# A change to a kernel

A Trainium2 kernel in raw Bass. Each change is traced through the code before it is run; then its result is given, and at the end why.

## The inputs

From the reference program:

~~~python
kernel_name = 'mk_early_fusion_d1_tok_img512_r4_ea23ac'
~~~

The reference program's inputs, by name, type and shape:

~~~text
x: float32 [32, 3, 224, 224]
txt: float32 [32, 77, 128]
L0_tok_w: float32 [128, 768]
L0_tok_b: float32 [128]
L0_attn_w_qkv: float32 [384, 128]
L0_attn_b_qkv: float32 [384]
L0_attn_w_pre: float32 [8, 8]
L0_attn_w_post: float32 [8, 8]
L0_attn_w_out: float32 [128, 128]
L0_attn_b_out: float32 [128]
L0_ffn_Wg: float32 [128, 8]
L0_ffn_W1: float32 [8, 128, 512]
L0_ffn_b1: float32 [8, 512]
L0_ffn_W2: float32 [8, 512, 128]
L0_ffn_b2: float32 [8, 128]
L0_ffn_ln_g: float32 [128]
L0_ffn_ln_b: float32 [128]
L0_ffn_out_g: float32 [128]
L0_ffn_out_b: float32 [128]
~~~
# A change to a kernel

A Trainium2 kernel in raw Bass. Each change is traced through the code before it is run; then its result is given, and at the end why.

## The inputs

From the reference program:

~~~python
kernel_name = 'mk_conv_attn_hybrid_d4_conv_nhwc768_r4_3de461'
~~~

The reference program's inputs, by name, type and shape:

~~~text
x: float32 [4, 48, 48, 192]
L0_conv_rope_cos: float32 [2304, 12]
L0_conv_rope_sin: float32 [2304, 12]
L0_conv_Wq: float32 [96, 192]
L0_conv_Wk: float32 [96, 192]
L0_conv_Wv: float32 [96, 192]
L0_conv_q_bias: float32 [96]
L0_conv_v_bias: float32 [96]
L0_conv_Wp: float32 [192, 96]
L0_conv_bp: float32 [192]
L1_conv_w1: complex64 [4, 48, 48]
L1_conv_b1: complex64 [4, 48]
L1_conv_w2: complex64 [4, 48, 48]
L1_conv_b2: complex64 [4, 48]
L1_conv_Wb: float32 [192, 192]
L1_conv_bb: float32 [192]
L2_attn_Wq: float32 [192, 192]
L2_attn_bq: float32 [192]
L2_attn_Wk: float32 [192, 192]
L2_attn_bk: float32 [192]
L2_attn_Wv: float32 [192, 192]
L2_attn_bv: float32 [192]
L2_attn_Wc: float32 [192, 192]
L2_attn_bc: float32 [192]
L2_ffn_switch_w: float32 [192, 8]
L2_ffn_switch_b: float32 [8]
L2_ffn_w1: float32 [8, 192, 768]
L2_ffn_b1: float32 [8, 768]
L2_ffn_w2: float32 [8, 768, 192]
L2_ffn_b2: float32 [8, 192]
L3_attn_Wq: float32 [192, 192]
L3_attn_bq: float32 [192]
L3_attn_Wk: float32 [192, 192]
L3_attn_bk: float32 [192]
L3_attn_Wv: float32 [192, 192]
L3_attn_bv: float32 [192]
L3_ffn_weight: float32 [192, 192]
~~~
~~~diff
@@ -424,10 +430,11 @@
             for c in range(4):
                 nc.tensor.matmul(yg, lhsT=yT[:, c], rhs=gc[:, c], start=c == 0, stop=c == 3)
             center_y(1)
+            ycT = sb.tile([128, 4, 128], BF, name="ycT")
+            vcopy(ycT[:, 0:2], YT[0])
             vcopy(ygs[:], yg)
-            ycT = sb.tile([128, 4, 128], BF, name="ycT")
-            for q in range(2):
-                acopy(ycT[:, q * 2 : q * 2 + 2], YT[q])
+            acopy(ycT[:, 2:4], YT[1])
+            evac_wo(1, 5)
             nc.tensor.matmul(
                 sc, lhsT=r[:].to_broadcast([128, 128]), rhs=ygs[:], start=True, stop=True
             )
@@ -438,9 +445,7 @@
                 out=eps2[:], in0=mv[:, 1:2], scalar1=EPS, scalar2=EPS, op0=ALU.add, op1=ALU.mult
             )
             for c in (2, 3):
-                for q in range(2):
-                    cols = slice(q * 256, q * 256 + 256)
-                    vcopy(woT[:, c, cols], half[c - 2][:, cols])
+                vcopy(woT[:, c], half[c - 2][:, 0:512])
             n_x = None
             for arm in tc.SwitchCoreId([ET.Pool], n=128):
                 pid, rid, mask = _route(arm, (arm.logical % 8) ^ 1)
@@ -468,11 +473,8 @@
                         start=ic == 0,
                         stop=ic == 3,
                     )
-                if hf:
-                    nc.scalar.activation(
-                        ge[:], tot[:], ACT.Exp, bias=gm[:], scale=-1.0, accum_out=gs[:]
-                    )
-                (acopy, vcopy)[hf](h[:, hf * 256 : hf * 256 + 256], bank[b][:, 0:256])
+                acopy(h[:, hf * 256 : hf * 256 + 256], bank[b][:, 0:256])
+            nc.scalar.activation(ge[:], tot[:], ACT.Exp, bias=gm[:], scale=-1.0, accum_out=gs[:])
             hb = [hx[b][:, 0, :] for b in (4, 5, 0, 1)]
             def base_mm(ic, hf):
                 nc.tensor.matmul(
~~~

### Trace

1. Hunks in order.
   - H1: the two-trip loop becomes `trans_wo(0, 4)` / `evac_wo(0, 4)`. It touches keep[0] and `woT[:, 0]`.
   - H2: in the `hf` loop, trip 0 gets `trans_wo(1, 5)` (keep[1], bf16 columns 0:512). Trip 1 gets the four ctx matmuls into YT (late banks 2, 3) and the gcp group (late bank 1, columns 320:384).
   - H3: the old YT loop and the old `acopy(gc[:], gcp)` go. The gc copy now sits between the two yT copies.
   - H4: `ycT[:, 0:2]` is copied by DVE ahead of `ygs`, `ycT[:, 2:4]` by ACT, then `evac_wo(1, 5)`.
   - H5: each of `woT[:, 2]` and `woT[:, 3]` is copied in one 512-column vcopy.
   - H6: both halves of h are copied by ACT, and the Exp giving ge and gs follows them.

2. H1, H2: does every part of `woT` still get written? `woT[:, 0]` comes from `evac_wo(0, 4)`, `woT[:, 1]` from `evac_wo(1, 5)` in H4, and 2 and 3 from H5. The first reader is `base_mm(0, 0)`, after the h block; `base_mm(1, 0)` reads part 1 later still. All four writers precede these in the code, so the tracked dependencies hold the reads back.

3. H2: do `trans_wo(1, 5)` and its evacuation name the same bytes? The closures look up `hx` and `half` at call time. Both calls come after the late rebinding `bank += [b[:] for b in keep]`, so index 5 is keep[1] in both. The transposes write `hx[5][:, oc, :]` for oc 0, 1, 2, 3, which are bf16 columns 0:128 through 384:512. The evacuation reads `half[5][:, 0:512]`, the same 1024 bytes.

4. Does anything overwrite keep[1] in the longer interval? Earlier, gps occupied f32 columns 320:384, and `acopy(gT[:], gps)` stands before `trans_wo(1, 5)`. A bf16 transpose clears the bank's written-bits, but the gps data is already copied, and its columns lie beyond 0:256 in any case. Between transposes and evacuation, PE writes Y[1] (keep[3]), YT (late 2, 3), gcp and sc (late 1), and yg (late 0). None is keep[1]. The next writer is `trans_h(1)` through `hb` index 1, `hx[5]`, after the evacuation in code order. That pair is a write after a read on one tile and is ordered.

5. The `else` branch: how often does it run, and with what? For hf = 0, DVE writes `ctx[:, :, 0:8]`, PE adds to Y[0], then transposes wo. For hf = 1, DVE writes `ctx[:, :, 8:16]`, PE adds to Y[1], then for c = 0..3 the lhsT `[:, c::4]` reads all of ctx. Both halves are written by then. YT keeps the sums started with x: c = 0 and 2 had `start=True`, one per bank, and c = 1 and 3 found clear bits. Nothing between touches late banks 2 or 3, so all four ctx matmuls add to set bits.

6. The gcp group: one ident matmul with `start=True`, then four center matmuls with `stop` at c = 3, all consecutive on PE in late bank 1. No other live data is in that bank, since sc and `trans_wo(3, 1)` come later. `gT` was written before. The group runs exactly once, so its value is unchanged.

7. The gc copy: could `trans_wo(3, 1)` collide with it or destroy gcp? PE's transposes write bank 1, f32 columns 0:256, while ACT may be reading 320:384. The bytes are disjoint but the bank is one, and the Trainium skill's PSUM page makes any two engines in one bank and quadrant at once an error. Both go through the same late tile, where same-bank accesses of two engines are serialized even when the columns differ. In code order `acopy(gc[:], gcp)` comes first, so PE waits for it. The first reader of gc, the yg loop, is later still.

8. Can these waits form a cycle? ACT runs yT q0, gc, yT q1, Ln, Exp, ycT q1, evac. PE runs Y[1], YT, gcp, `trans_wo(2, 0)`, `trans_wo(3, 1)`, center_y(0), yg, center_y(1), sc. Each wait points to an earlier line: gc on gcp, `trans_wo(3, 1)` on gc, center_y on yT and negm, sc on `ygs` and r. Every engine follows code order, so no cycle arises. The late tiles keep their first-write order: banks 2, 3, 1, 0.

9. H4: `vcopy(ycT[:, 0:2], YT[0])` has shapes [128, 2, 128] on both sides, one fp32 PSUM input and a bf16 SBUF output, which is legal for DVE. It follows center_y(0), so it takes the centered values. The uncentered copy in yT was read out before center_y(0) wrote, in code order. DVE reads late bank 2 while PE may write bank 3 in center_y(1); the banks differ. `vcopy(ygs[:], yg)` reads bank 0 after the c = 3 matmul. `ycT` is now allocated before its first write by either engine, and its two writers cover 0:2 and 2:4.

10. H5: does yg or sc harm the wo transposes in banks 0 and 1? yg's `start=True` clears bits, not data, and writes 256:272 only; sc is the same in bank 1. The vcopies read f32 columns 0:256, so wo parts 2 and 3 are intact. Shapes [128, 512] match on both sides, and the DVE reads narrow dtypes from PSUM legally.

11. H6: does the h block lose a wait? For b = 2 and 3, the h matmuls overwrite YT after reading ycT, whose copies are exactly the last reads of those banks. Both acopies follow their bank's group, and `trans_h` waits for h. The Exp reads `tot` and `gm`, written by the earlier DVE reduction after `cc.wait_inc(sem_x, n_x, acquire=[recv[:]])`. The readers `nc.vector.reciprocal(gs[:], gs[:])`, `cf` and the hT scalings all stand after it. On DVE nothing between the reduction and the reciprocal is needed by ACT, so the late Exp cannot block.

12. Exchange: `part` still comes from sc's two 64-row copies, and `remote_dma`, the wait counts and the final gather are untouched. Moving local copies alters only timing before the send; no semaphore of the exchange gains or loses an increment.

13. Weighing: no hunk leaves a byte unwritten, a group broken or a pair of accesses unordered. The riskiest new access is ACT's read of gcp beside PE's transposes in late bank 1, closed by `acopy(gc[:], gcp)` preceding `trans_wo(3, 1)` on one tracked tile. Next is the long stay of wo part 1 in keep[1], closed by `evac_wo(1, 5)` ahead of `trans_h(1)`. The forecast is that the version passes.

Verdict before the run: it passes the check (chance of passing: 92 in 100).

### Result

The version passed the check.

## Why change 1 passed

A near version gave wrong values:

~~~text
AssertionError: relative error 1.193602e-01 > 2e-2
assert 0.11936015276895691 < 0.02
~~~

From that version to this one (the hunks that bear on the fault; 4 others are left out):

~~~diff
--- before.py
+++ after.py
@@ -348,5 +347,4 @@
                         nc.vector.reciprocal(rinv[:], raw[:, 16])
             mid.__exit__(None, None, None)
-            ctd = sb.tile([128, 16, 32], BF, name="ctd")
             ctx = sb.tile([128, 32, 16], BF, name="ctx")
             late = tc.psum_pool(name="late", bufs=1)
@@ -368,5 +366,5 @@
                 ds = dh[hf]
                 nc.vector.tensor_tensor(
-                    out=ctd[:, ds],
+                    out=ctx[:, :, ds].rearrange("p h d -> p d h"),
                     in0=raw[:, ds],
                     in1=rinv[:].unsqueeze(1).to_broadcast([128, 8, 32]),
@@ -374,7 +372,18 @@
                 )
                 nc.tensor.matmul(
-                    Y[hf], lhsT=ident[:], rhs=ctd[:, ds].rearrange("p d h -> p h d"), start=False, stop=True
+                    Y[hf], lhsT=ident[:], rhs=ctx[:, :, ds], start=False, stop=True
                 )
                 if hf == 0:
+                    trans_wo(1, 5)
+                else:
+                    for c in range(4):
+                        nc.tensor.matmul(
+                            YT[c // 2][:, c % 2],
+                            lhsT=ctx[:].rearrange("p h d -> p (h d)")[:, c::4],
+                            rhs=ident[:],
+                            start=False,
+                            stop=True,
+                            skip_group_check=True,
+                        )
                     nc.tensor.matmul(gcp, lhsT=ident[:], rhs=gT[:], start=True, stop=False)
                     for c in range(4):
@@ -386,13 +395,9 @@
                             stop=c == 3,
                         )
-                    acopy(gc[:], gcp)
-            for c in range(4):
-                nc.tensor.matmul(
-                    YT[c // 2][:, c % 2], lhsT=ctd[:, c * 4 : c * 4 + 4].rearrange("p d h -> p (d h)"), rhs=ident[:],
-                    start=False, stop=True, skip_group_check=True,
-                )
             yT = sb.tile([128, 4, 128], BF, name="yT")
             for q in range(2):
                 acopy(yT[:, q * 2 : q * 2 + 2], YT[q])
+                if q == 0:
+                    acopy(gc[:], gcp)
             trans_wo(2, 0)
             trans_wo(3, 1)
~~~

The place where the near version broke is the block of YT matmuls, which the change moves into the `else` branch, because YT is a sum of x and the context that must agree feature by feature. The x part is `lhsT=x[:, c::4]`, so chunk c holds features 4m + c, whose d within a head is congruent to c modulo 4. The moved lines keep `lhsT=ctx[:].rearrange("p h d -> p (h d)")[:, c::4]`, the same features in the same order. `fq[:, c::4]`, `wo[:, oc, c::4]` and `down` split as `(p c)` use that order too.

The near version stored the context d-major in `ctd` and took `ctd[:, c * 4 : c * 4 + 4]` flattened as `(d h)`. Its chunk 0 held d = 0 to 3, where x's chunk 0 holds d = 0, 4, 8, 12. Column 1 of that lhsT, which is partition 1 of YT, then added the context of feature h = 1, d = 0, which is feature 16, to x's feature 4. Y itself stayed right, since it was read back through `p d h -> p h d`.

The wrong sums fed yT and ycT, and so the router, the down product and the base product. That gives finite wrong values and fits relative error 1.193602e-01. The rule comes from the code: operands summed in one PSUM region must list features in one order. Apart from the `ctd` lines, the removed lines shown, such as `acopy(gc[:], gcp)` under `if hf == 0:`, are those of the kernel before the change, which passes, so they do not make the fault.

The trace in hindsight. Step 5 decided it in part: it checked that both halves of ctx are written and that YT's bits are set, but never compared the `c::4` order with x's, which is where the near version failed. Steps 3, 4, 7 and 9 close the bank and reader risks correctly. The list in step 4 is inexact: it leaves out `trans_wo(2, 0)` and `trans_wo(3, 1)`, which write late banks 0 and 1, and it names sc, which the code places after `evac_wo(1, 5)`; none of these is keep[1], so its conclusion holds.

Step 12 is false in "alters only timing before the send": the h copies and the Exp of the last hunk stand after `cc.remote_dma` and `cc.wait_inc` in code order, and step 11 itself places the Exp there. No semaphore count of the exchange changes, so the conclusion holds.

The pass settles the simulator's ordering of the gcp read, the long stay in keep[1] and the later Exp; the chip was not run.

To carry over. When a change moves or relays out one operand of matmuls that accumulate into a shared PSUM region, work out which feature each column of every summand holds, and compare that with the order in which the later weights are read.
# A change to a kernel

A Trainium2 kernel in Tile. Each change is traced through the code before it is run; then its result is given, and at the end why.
= = = = =
Problem> Retype only this portion of the data above: the line containing "- H6: both halves", the line containing "same 1024 bytes.", and all lines between them, exactly.

Solution>
   - H6: both halves of h are copied by ACT, and the Exp giving ge and gs follows them.

2. H1, H2: does every part of `woT` still get written? `woT[:, 0]` comes from `evac_wo(0, 4)`, `woT[:, 1]` from `evac_wo(1, 5)` in H4, and 2 and 3 from H5. The first reader is `base_mm(0, 0)`, after the h block; `base_mm(1, 0)` reads part 1 later still. All four writers precede these in the code, so the tracked dependencies hold the reads back.

3. H2: do `trans_wo(1, 5)` and its evacuation name the same bytes? The closures look up `hx` and `half` at call time. Both calls come after the late rebinding `bank += [b[:] for b in keep]`, so index 5 is keep[1] in both. The transposes write `hx[5][:, oc, :]` for oc 0, 1, 2, 3, which are bf16 columns 0:128 through 384:512. The evacuation reads `half[5][:, 0:512]`, the same 1024 bytes.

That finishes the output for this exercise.